The Covenant is the story of four teen boys who are the receivers of The Power. The Power is passed down through four family lines to the first born son and begins to manifest itself at the age of thirteen. Some aspects of the 1600s witch hunt are mentioned but this was quickly glossed over for shirtless scenes of the four boys, Caleb, Pogue, Reid, and Tyler. There is Caleb, the oldest and most responsible member of the group. Pogue has long hair and a motorcycle. Tyler is the bad boy of the group and the deliverer of the dismissive Harry Potter line above. Reid is the least developed character with the least developed abs. He doesn’t do much.
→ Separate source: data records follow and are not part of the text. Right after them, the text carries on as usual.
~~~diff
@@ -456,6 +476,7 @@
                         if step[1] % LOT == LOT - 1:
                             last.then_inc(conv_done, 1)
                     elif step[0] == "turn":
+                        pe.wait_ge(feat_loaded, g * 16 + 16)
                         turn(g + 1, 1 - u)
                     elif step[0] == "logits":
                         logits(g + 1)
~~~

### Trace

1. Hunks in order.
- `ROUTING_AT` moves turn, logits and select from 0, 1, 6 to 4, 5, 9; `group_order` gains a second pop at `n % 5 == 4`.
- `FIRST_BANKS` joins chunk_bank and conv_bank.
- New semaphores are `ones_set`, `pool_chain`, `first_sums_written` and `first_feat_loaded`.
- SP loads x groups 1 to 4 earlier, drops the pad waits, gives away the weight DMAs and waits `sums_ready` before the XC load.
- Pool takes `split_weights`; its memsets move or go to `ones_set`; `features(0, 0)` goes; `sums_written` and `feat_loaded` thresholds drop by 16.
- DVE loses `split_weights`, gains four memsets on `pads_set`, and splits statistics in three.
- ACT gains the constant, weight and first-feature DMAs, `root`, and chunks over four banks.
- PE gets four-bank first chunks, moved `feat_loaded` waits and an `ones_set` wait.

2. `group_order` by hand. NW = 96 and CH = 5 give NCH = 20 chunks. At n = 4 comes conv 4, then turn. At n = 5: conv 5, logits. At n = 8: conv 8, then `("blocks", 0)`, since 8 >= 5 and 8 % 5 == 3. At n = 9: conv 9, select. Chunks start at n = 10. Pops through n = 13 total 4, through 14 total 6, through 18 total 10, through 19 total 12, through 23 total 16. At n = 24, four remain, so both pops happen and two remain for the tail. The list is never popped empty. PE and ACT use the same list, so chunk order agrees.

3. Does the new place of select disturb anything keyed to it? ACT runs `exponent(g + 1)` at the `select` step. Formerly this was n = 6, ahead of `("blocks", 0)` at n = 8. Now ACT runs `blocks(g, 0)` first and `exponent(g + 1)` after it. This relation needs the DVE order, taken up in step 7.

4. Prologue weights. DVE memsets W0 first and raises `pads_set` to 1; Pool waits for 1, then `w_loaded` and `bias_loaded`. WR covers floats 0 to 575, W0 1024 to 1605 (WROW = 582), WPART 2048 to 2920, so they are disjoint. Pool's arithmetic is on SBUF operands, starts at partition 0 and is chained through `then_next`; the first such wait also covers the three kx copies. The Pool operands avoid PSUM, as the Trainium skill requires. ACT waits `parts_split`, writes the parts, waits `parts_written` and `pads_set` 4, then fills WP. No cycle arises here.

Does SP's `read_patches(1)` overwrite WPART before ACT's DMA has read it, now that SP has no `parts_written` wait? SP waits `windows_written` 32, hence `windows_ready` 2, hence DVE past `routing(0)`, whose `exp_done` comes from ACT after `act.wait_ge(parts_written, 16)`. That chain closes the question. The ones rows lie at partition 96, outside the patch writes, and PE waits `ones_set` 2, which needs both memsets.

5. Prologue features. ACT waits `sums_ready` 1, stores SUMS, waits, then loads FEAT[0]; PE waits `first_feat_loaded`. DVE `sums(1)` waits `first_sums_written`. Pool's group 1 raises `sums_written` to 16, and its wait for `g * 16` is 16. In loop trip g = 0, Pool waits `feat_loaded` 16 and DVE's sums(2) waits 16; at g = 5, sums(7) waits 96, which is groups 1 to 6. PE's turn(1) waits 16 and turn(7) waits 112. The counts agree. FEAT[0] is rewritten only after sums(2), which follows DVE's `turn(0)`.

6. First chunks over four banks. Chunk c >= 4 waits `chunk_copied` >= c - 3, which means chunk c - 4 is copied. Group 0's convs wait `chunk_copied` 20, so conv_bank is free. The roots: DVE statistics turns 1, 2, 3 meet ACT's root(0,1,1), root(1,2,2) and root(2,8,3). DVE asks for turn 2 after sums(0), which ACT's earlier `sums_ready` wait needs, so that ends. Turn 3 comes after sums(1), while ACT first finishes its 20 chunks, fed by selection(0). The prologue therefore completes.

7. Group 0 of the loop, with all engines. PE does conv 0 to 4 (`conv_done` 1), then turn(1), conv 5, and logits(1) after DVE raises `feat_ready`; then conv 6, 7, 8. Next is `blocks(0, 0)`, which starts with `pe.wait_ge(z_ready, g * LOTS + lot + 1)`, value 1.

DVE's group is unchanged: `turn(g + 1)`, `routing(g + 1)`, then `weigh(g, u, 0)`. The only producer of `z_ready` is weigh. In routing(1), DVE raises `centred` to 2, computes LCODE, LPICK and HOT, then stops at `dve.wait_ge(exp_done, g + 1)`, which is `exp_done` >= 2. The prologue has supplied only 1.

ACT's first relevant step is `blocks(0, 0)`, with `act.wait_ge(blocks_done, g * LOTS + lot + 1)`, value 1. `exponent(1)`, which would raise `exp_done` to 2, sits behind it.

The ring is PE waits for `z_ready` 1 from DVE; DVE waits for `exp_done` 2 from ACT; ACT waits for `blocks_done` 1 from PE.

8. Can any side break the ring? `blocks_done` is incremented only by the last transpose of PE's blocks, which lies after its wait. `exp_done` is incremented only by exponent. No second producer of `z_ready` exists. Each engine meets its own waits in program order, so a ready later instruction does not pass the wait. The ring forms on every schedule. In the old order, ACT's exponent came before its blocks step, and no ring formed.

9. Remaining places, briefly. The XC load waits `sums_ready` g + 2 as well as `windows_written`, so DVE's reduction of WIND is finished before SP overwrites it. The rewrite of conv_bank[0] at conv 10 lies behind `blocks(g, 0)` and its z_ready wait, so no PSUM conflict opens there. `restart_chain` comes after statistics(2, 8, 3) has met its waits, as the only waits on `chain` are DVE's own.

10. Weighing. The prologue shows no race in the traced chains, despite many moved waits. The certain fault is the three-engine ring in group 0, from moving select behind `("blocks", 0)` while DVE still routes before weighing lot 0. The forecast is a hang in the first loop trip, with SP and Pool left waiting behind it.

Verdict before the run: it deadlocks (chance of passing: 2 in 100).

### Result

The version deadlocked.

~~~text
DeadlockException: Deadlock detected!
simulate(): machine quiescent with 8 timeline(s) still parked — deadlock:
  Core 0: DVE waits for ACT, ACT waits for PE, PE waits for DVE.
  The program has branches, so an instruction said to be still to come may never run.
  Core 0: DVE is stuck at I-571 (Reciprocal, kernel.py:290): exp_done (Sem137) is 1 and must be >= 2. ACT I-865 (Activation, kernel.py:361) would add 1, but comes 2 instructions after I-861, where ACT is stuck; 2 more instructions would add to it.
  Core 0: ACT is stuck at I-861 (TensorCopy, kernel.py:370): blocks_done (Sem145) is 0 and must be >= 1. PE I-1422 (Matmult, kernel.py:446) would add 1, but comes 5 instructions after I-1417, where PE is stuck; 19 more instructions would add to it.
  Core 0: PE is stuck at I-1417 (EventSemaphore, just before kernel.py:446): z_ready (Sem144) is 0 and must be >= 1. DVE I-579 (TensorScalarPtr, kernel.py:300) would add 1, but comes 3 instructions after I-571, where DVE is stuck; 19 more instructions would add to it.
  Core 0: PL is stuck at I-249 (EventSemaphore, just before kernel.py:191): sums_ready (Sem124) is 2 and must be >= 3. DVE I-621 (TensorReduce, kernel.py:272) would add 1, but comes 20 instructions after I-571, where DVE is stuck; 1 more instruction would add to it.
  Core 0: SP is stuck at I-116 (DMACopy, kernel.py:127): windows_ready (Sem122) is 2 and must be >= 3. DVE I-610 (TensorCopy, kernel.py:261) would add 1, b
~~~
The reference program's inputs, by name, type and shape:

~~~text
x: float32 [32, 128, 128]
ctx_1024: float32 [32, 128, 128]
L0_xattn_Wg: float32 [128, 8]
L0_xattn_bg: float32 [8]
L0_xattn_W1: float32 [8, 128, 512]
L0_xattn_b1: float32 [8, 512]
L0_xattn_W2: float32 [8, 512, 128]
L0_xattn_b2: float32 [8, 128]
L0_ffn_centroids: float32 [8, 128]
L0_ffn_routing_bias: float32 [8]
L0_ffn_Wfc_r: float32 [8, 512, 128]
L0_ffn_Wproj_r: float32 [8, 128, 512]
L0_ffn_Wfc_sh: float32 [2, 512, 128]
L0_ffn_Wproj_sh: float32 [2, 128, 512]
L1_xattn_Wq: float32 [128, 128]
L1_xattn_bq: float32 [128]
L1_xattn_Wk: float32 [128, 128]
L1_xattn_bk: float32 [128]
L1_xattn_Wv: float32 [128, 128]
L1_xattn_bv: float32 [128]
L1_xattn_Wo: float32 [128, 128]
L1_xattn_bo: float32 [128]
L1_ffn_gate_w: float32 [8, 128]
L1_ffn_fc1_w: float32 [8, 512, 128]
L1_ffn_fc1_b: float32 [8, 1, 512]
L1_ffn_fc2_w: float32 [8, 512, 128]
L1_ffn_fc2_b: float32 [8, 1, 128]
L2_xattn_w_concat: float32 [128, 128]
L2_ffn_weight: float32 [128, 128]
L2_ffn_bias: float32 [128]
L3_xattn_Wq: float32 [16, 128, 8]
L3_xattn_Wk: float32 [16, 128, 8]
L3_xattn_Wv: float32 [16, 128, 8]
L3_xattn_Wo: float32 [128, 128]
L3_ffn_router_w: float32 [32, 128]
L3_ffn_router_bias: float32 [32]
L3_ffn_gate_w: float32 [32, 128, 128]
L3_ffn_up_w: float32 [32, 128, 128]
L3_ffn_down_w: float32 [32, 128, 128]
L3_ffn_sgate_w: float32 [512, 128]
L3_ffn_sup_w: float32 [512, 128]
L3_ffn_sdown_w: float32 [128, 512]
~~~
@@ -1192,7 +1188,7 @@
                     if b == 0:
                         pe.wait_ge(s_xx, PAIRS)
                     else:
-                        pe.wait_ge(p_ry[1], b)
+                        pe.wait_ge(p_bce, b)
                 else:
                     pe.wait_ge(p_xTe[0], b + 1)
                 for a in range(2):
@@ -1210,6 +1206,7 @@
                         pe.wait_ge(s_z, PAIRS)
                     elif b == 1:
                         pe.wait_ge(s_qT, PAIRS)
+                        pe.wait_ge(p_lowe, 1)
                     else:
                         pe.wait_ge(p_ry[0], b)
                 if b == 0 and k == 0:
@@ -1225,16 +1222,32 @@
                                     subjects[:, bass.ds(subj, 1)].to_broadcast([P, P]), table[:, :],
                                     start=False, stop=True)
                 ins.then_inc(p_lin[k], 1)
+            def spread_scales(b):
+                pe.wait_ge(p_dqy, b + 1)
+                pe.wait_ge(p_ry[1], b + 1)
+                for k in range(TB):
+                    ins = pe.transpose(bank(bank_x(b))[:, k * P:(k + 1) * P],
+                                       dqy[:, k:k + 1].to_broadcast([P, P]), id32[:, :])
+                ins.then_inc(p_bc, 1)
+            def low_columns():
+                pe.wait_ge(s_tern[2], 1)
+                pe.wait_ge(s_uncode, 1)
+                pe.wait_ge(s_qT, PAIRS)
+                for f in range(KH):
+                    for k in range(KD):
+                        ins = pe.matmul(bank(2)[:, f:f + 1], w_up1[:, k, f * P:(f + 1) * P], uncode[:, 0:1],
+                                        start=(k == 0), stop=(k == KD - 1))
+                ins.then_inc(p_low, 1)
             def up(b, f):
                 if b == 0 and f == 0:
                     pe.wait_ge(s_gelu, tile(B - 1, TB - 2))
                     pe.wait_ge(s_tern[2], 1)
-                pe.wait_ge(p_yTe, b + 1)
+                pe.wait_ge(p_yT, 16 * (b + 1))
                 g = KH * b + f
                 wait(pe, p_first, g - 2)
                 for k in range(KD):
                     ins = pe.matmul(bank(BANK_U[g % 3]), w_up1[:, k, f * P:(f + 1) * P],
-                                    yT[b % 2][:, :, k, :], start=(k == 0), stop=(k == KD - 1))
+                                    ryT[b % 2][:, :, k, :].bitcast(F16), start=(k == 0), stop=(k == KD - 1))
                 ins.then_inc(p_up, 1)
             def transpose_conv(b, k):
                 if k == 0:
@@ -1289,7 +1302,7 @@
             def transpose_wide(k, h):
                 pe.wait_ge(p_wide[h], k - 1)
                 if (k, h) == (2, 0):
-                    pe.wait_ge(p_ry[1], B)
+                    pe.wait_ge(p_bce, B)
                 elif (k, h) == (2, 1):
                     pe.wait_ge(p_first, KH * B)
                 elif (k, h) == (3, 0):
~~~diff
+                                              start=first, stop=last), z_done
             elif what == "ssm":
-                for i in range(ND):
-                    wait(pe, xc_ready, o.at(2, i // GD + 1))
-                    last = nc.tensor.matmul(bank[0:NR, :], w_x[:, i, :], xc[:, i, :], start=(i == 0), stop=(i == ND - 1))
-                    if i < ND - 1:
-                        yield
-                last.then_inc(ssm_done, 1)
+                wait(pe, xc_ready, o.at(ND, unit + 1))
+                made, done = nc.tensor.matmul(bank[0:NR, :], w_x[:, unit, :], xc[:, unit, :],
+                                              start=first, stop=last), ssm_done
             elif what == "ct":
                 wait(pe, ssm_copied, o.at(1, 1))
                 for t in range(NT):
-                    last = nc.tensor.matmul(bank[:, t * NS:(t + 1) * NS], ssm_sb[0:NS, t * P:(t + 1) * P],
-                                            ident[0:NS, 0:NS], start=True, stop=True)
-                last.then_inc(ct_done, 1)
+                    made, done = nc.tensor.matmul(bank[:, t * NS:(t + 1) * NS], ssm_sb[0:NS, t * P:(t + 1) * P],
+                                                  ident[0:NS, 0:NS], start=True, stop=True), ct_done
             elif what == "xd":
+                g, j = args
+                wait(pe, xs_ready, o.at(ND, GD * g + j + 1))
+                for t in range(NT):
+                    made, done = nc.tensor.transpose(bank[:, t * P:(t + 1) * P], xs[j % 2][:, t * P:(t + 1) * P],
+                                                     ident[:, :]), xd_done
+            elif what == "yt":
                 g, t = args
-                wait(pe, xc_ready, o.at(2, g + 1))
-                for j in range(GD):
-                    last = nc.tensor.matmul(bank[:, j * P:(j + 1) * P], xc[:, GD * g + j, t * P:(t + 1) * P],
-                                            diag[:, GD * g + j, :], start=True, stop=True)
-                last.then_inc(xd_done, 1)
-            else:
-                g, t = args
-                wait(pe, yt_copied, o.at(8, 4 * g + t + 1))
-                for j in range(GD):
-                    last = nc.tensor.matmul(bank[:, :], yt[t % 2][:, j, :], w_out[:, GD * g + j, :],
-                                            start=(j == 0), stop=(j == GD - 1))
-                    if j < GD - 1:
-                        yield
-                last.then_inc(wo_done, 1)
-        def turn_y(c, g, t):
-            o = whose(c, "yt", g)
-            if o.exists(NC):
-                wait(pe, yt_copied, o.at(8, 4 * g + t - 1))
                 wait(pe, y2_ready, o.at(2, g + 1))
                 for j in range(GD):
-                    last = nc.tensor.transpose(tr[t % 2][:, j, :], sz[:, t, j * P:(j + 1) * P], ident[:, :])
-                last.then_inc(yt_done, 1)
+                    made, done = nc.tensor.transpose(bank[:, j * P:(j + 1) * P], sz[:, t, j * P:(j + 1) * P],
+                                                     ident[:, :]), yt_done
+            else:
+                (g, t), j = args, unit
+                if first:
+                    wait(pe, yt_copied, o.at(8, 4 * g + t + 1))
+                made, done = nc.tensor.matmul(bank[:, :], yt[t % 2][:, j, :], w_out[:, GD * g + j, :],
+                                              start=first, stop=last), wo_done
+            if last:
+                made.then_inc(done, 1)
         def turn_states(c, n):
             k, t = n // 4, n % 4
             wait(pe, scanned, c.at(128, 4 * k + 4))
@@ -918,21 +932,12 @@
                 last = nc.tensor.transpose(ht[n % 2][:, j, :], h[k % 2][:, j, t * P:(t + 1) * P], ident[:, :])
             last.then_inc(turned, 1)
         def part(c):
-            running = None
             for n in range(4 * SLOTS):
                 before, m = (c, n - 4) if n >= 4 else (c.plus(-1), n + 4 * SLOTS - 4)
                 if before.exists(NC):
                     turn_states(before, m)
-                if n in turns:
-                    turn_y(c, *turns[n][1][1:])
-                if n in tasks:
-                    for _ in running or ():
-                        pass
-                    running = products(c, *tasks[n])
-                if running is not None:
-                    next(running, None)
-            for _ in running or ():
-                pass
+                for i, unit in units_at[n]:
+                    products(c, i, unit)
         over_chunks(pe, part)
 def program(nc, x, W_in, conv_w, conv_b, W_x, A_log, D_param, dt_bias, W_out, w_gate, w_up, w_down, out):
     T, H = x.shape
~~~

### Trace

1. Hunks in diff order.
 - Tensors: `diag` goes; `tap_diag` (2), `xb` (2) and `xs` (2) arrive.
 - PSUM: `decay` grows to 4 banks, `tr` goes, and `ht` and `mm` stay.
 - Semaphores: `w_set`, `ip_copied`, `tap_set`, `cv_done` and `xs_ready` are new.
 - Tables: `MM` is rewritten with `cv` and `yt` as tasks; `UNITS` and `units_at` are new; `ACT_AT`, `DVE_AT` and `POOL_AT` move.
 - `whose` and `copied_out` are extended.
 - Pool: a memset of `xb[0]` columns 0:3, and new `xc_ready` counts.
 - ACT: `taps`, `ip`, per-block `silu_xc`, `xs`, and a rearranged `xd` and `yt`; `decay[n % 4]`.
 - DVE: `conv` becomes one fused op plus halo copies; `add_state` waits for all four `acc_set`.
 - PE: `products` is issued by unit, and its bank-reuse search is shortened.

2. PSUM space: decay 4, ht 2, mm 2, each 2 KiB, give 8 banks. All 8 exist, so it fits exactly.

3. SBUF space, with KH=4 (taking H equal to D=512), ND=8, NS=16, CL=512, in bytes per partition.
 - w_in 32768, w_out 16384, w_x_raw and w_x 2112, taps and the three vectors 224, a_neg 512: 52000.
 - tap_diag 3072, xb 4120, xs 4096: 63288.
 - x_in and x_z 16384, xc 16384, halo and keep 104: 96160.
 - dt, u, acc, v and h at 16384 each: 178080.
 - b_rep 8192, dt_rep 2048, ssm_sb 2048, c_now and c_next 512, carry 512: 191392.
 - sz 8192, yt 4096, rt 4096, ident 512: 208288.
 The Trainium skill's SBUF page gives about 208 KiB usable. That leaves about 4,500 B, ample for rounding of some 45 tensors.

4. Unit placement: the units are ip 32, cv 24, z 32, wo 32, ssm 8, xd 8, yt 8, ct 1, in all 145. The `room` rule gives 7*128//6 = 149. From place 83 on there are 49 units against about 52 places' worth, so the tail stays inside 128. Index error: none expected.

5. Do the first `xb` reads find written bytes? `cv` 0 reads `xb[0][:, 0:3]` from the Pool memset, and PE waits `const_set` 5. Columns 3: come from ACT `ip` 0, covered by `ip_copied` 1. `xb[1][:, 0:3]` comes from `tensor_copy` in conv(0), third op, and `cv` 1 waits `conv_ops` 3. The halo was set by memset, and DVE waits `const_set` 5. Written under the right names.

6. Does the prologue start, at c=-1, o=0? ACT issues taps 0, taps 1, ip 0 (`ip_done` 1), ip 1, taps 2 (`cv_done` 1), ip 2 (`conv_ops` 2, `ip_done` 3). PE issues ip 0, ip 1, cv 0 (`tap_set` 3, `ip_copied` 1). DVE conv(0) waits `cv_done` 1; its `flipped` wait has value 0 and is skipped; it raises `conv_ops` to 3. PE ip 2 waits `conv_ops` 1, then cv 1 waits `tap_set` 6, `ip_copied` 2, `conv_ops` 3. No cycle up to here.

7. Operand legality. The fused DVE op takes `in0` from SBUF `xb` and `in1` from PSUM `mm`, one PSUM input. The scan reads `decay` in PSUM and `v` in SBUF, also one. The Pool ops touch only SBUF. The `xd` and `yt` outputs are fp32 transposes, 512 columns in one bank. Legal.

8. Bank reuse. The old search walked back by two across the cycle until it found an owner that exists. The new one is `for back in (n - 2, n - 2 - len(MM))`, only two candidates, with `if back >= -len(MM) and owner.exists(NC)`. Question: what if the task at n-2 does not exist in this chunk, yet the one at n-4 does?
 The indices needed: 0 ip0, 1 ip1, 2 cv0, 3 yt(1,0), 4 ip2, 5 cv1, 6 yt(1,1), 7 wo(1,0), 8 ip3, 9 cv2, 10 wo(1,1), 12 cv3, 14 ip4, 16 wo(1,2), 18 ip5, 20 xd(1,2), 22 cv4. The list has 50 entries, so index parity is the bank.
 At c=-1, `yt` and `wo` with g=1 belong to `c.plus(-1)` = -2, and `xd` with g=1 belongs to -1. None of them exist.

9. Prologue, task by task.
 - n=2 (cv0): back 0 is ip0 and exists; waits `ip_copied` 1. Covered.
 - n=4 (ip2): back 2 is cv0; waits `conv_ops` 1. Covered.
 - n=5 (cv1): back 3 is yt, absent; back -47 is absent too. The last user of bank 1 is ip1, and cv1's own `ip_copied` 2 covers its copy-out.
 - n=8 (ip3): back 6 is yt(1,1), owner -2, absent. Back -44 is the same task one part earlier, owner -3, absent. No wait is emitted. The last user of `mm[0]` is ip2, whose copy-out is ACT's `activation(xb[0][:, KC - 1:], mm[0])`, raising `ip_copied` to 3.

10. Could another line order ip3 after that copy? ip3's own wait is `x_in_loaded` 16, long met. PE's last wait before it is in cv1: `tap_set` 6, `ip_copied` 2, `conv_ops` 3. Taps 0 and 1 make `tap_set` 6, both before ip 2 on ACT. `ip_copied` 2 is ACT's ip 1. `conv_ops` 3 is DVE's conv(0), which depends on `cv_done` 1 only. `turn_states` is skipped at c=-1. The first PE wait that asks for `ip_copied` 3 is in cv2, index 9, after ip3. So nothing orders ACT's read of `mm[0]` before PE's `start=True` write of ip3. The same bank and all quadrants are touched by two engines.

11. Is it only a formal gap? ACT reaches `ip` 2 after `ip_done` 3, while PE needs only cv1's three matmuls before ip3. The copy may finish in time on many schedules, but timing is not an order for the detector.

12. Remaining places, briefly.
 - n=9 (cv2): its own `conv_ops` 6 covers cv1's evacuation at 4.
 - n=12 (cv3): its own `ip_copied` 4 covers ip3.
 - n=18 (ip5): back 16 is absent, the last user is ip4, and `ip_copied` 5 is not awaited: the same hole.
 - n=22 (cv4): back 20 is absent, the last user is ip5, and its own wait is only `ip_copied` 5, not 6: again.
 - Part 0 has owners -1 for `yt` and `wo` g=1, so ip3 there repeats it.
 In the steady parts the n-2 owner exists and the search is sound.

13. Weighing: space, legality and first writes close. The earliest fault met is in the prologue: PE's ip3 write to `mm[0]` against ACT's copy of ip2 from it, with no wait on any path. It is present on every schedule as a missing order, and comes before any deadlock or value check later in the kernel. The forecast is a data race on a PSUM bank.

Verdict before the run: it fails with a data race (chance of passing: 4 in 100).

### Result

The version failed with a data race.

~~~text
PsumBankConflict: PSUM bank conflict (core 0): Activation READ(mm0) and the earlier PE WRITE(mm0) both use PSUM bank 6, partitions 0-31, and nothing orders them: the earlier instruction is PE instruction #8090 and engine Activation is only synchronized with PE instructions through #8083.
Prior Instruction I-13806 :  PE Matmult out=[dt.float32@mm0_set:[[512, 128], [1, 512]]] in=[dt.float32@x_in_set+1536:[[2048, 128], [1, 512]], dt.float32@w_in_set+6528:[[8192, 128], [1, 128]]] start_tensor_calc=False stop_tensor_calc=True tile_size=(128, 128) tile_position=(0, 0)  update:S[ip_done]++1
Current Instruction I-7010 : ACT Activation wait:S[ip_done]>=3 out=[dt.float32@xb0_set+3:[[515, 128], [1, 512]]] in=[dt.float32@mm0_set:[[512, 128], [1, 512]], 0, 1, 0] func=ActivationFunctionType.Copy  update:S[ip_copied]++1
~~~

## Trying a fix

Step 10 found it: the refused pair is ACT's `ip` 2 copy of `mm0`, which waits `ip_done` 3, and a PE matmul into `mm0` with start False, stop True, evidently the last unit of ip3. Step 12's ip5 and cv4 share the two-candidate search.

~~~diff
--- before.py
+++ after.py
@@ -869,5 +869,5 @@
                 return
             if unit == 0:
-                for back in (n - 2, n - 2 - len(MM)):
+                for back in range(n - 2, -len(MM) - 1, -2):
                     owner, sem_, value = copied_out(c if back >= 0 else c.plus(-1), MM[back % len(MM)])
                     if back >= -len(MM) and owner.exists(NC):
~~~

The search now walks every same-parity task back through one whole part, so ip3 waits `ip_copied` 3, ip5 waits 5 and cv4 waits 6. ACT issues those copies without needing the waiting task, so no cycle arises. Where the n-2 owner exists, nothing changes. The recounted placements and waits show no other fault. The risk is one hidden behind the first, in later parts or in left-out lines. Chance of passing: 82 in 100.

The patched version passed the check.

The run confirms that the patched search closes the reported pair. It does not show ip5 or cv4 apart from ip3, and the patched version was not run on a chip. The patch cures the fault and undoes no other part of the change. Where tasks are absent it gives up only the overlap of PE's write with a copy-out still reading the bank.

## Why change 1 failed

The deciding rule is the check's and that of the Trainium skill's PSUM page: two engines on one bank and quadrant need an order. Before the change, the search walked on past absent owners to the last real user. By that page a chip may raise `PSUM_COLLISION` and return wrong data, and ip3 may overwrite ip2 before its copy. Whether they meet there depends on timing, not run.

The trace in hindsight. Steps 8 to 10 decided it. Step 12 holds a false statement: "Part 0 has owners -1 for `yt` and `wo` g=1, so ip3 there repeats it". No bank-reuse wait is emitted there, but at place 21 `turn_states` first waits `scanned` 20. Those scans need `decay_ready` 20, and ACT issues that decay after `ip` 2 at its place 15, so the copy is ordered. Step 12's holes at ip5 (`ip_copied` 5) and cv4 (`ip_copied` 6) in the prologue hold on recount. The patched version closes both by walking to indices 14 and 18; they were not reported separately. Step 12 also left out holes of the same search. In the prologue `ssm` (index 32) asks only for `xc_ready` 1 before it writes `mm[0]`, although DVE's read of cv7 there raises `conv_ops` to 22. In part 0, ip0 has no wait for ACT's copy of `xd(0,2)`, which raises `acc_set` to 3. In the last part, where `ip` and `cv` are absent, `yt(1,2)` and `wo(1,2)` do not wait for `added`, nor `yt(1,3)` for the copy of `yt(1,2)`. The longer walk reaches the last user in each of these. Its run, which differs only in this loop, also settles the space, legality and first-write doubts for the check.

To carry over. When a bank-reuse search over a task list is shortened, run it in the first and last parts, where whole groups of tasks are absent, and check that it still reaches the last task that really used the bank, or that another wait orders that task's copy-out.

Wacky teenage hijinks ensue, including hurling beer kegs at one another and flipping up women’s skirts at the bar. Unfortunately, much like the dark side of the force, The Power is addicting. Each usage causes damage to the user’s body eventually resulting in a premature death.  This raises the question of how the boys were able to use their power so cavalierly for years without any repercussions. However, this as well as many other plot points are brought up once and never spoken of again.

Caleb meets Chase, a member of the fifth family which was presumed to have died out decades ago. Chase hungers for more power. He soon begins to steal each Son of Ipswich’s power, resulting in the climactic final fight. The fight is a Matrix/Dragonball Z hybrid complete with wire-fu and lightning ball tosses.

The Covenant is unique in that while it is another badly plotted/acted b-horror movie, it sexualizes almost exclusively the five male leads. The two girls in the story are indistinct background characters.  In a genre where female TnA is the norm, it was refreshing to have the female gaze be one of the driving forces behind the film. Any excuse the movie can find to have the five boys be shirtless or nearly naked will be used. This includes having the boys get into an all naked locker room shower brawl because one boy called the other gay. There are tons of male swimming competitions which feature the boys in tiny speedos. Caleb’s girlfriend is all but forgotten in favor of his new friendship with Chase (before he turns evil, of course).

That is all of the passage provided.